Cyber Attack Exploits SSL VPNs: Significant Breaches Uncovered
Recent findings from Hudson Rock reveal that a sophisticated cyberattack has significantly compromised multiple organizations across several countries. The attackers employed advanced methods to intercept SSL VPN authentication hashes, utilizing a powerful 45-GPU cluster managed through Hashtopolis to crack these hashes. By leveraging this computational power, the hackers attempted numerous combinations of plaintext passwords until they successfully identified the correct ones. This enabled them to navigate laterally within networks, effectively compromising Active Directory environments and centralized authentication systems.

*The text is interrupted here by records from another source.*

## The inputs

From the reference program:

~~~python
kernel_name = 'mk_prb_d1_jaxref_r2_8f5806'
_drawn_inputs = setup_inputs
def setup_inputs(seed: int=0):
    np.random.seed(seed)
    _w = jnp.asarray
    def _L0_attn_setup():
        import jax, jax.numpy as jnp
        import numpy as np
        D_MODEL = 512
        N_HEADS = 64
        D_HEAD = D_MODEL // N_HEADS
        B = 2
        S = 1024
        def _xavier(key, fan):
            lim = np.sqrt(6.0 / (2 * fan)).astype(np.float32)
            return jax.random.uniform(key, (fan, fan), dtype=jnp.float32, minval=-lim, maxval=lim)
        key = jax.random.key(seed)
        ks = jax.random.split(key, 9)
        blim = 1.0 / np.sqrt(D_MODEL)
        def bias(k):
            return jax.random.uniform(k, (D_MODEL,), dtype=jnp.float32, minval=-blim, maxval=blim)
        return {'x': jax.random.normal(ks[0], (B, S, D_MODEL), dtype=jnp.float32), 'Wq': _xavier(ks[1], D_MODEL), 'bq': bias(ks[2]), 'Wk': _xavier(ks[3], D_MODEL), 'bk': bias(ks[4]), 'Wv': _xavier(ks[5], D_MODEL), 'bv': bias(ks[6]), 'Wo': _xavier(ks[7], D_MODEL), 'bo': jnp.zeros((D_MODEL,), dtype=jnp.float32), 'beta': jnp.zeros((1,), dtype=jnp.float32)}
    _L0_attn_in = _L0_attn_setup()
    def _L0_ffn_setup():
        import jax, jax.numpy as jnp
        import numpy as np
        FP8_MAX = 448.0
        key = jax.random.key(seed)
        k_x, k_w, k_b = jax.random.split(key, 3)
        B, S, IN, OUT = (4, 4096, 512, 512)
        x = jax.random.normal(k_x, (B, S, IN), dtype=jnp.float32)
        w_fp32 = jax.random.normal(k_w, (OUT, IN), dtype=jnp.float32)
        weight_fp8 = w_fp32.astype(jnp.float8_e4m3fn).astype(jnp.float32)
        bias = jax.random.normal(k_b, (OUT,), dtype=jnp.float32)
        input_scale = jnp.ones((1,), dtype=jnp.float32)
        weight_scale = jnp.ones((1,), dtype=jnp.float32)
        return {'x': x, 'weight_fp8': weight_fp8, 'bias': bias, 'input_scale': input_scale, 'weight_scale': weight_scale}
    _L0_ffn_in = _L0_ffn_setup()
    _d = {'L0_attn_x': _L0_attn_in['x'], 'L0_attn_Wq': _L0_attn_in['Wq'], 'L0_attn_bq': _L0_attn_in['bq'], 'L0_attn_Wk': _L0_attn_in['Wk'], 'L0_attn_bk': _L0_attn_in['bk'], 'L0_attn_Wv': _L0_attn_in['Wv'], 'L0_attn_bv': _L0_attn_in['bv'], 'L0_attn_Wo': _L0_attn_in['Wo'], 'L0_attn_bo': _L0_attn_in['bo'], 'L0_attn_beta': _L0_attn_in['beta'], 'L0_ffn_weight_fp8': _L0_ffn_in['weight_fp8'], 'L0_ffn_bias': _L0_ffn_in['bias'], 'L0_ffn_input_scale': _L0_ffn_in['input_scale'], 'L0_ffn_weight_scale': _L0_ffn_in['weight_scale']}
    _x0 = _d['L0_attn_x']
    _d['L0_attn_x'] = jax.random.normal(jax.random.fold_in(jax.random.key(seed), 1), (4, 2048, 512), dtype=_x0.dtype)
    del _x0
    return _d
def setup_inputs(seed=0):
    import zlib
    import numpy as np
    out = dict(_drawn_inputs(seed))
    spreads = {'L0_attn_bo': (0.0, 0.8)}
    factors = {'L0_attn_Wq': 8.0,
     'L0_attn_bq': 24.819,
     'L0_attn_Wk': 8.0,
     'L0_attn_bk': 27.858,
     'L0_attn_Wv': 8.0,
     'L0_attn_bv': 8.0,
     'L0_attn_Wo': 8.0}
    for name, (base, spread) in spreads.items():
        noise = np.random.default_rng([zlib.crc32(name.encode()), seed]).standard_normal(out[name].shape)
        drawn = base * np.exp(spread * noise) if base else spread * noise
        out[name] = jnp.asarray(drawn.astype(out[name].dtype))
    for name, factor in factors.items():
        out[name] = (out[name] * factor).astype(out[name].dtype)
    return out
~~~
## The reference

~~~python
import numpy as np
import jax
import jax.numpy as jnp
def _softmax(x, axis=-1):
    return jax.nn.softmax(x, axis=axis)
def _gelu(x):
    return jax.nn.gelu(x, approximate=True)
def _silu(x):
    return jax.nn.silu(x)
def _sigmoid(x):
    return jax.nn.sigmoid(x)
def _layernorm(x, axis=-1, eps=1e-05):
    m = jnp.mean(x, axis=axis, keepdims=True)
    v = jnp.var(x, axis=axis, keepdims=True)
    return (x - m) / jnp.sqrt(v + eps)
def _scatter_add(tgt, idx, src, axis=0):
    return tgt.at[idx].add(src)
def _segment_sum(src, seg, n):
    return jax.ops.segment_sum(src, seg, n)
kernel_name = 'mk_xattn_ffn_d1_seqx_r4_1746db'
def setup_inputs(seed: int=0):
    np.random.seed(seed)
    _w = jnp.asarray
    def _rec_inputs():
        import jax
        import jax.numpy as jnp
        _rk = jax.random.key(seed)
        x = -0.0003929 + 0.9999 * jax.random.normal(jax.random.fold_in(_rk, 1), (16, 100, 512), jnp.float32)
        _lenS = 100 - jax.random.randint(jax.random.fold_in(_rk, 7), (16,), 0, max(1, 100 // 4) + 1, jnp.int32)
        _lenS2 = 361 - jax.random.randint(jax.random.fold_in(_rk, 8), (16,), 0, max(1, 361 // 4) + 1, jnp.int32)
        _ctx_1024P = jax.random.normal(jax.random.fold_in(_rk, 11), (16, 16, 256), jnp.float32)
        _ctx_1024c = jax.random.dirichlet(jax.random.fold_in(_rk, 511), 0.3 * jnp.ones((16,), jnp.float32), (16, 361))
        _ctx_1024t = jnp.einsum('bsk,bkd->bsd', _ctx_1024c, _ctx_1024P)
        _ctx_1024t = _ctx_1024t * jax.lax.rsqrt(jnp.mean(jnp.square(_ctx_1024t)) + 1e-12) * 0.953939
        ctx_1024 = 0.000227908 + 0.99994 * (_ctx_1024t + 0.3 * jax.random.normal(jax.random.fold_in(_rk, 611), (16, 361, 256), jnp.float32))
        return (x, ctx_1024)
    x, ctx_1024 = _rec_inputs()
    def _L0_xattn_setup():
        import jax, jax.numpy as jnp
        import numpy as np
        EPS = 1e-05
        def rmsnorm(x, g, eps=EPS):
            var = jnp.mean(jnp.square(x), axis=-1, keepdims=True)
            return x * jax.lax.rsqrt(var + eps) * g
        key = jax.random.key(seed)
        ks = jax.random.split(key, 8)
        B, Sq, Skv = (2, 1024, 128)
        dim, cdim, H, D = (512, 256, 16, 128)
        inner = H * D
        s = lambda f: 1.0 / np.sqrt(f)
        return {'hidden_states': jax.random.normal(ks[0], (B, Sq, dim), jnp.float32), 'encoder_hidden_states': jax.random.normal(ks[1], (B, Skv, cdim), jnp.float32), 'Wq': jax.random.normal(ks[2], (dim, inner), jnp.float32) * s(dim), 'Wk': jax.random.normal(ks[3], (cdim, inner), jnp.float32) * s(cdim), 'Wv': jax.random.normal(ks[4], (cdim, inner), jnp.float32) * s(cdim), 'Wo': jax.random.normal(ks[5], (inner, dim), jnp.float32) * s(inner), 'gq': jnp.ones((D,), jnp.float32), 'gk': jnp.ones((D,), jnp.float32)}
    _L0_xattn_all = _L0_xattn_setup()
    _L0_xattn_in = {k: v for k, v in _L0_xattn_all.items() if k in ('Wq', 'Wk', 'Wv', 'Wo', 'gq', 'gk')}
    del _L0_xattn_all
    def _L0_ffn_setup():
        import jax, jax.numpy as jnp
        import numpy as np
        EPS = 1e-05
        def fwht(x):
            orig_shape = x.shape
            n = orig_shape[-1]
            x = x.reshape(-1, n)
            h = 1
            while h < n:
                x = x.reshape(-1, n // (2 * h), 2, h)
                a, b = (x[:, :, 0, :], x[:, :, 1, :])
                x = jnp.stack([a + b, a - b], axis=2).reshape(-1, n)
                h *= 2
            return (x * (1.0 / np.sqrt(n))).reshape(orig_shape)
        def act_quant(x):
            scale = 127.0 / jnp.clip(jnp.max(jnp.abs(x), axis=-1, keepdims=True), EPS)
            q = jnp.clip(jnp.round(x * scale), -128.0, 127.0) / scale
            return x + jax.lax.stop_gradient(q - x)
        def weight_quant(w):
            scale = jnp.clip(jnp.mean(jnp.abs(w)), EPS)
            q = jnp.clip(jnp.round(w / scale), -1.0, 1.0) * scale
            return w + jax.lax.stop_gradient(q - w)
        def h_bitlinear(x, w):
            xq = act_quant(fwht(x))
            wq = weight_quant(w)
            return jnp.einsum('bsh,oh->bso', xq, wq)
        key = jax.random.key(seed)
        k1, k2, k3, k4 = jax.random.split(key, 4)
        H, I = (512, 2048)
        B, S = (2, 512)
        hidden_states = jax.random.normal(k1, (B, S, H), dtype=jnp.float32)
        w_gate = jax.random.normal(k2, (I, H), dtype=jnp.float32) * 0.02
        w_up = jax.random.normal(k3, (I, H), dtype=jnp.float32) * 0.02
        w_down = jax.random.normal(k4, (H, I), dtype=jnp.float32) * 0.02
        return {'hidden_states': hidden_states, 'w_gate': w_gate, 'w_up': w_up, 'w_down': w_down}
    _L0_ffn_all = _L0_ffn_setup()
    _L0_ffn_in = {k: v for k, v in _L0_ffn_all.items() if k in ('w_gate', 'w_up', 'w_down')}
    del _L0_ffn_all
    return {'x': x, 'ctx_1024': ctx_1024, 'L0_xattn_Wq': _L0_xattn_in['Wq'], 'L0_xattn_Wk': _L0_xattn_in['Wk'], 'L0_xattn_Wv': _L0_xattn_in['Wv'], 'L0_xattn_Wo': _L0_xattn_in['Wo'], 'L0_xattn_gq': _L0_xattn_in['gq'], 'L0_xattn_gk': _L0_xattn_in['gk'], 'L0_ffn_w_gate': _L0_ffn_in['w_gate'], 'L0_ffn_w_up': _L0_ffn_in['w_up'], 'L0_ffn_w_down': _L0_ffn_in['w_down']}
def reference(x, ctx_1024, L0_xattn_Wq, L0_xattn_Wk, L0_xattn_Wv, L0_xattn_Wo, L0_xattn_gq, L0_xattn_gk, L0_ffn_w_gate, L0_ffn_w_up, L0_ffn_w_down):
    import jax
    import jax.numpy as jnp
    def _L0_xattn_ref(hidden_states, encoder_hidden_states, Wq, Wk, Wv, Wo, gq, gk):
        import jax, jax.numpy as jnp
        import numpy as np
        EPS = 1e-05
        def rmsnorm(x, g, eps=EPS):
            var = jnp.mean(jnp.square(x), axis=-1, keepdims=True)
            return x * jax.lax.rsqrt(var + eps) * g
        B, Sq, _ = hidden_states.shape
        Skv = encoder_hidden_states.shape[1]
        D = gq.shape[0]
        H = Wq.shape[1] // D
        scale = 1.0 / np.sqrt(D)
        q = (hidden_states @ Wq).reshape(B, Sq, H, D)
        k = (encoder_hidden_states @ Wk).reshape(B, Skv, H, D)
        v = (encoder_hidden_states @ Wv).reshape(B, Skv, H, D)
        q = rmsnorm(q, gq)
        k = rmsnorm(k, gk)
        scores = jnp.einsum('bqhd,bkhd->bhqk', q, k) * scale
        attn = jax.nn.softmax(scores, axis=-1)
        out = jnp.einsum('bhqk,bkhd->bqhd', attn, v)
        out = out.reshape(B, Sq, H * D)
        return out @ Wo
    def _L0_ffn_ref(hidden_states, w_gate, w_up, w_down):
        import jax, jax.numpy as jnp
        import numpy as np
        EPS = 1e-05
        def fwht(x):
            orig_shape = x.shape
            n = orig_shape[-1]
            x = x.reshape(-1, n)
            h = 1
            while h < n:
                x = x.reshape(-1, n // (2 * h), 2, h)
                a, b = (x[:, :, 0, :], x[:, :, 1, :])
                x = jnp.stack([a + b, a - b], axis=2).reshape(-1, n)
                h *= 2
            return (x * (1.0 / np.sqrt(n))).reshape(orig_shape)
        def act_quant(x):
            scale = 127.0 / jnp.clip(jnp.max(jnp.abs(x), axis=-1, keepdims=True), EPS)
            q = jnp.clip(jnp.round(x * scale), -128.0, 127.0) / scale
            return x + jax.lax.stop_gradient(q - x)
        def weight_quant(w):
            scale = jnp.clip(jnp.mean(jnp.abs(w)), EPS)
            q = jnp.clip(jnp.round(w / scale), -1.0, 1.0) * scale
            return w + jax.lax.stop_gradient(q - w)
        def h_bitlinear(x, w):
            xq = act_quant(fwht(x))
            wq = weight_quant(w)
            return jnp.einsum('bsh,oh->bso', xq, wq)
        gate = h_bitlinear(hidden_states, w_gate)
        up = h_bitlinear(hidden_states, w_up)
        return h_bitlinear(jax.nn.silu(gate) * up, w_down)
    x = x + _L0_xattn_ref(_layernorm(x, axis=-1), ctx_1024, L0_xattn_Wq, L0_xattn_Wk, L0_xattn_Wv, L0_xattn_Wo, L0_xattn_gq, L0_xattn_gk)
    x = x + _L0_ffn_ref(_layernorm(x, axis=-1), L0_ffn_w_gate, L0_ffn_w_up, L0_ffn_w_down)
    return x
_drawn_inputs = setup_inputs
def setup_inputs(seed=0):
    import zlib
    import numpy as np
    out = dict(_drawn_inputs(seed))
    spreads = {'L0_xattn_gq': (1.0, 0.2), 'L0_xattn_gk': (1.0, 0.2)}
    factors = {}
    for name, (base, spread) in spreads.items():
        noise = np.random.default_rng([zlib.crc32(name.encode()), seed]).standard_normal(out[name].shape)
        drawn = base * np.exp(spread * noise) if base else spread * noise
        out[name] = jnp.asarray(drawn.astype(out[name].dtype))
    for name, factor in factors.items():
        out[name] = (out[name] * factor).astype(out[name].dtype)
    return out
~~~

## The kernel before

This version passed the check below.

Hudson Rock further detailed the incident’s consequences, noting confirmed full network breaches at numerous entities in Japan, Taiwan, Vietnam, Iraq, and Turkey. Alarmingly, the group successfully exfiltrated classified documents from a Turkish NATO defense contractor. Researcher Diachenko emphasized the breadth and sophistication of the attack, succinctly stating, “The scale is the sophistication.”
The attack’s scale went beyond simple hash cracking. The hackers utilized an innovative, feedback-driven recursive system with twelve levels, processing password candidates through custom dictionaries and common keyboard patterns. This multifaceted approach allowed them to continuously refine their password guesses, adapting their tactics as they gained insights from previous attempts. Diachenko remarked on the attackers’ ingenuity, highlighting a stark contrast to their operational security, which evidently faltered as they left digital traces on the compromised server—an oversight often attributed to amateur practices in hacker circles.
Data from Hudson Rock indicates that the compromised devices predominantly resided in India, the United States, Taiwan, Mexico, Turkey, and Thailand. The most affected industries included IT services, construction materials, telecommunications, and financial services. High-profile organizations like Foxconn, Samsung, and Accenture found their data included in the breach database, alongside various government agencies and critical infrastructure providers, indicating a wide-ranging impact.
Firewalls, positioned at the perimeter of networks, have long been targeted by cybercriminals seeking access to valuable resources. The methods employed in this recent breach align with several tactics outlined in the MITRE ATT&CK framework. Initial access could have occurred through exploiting the SSL VPN vulnerabilities, allowing for persistence within the network. Privilege escalation appears to have been achieved as the attackers navigated through compromised Active Directory environments, thereby granting them deeper access to sensitive information.
As organizations grapple with these cybersecurity threats, it is imperative for Fortinet firewall users, in particular, to implement recommended security measures to safeguard their networks. Given the escalating sophistication of cyberattacks, the potential risks for businesses remain substantial, necessitating a vigilant and informed approach to cybersecurity.